En ce début d’année, cet article est l’occasion d’aborder rapidement les divers axes de développements, les différents acteurs du séquençage haut-débit de deuxième génération.
– Commençons par Life Technologies et sa gamme Ion Torrent. En fin d’année 2013, la Ion Community (forum où se retrouvent les utilisateurs de la technologie Ion Torrent) s’agite à l’annonce de 3 nouveautés majeures (early access program) :
(i) L’accès à une nouvelle chimie de séquençage, la Hi-Q ™, permettant d’accroître la fiabilité de séquençage. Les erreurs seraient réduites de 90 %, ceci même au niveau des homopolymères, et pour des reads de 400 bases, témoignage de Dag Harmsen à l’appui ! En clair, il semble que ce soit l’enzyme (what else ?) qui ait été remplacé.
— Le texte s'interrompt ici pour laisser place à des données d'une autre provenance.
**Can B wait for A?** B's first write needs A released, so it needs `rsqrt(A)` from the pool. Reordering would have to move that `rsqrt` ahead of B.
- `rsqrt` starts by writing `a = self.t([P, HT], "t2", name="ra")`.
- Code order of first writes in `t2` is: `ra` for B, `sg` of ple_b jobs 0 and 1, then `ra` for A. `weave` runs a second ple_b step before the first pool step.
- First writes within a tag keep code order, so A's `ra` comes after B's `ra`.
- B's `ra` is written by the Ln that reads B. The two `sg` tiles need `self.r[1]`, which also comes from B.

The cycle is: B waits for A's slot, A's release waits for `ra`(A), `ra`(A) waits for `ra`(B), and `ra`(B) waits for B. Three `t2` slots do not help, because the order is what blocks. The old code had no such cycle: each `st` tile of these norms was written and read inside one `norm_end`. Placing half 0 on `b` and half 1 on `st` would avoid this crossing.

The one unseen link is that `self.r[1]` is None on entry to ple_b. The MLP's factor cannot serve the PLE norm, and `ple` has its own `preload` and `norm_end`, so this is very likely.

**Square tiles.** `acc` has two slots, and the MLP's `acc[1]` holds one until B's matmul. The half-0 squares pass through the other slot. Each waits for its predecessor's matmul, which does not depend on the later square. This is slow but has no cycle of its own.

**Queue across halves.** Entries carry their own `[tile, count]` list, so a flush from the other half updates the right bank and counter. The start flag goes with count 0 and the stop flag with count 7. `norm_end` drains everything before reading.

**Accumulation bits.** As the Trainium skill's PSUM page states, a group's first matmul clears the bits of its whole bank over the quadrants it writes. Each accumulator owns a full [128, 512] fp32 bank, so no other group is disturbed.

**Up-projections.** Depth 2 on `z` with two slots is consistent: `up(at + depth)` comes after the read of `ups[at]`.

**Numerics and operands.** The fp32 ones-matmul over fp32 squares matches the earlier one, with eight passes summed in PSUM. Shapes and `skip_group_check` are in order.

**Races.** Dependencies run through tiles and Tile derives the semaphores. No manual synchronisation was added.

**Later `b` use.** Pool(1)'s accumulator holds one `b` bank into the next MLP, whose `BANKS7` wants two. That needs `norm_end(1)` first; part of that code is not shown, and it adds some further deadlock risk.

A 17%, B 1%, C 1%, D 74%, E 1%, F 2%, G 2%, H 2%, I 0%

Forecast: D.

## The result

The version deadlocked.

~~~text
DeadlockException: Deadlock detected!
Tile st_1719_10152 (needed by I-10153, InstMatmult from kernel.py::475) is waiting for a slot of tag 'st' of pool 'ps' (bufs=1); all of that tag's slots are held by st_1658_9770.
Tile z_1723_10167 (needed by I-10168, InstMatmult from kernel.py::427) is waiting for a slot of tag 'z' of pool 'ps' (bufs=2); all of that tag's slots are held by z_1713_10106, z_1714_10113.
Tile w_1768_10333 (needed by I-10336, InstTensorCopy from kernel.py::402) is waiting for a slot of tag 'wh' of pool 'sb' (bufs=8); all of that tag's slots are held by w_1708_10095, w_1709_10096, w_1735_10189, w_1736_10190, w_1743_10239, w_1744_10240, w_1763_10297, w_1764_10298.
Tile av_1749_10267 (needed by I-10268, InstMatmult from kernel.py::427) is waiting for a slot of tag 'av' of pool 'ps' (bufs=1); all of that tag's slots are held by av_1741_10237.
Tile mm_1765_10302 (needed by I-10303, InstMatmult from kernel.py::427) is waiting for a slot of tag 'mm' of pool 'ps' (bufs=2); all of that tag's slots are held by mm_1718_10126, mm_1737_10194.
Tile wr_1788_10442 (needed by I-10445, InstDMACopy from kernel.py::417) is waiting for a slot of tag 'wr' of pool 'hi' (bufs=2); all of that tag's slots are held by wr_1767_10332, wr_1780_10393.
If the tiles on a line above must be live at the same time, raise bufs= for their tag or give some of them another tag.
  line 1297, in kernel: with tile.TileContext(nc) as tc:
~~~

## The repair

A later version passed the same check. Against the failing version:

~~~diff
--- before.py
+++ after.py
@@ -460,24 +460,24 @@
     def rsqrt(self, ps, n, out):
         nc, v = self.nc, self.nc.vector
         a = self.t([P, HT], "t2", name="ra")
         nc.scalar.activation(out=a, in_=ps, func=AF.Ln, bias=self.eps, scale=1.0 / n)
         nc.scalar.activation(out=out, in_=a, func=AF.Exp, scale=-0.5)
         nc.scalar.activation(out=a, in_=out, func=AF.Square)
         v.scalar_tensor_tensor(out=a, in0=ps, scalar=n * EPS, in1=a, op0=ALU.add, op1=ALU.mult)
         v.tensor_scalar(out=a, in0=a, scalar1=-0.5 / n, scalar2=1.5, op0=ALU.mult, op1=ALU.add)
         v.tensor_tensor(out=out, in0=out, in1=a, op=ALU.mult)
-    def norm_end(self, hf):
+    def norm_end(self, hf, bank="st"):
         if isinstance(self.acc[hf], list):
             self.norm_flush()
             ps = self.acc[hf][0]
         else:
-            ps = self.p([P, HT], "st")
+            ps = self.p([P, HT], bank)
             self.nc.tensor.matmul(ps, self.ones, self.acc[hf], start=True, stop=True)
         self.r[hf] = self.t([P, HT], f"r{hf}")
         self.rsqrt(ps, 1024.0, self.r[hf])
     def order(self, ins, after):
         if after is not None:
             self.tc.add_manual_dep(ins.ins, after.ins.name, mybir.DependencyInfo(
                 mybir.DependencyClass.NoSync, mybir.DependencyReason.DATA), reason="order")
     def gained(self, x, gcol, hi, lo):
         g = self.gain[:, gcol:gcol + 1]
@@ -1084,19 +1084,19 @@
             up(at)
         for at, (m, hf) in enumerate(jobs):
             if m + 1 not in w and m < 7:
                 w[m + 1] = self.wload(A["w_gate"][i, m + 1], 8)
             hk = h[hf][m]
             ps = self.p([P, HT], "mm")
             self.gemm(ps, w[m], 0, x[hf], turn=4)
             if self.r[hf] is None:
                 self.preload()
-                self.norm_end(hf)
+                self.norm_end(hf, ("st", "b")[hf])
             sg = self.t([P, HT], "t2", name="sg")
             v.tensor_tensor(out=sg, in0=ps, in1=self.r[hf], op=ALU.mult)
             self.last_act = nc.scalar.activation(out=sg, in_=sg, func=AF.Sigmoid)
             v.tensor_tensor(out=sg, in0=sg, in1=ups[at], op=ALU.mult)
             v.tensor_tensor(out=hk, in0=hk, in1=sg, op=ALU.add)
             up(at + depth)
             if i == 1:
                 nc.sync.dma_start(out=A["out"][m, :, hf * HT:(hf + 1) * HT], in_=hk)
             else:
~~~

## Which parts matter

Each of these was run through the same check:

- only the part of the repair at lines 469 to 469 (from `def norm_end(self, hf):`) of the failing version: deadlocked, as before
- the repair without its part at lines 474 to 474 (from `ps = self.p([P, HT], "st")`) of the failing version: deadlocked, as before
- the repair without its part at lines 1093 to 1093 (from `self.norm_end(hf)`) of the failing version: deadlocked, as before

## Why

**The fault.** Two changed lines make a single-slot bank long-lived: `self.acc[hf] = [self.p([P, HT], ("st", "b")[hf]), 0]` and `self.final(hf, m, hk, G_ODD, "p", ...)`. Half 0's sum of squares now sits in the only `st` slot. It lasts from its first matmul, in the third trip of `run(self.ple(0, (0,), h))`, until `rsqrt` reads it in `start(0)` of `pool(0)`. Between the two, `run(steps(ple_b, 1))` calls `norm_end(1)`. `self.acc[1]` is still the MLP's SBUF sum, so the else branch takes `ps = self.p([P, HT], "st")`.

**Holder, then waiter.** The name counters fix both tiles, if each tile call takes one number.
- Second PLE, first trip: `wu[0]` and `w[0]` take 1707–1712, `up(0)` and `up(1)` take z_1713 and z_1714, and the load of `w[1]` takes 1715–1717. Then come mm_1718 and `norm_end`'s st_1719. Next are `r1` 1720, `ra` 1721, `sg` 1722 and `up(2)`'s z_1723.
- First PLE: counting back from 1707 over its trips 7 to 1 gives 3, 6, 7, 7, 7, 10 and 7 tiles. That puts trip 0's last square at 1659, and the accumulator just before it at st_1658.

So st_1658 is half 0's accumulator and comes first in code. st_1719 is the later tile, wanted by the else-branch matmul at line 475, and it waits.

(ii) La deuxième annonce concerne l’arrivée de la chimie Avalanche où plusieurs heures d’amplification clonale à l’aide d’un automate One-Touch peuvent être remplacées par l’emploi d’un tube, ce qui prend alors 2 heures pour obtenir une librairie de 500 pb, et ce, de façon isothermique. Un choc de simplification qui ravira les utilisateurs pour lesquels cette étape est limitante.
(iii) La troisième annonce concerne la mise à disposition de kits permettant de réaliser des analyses métagénomiques ciblées 16 S. Un système exploitant le PGM et sa capacité de produire des reads de 400 pb. L’inconnu ici réside dans la mise à disposition de la communauté d’un pipeline analytique performant.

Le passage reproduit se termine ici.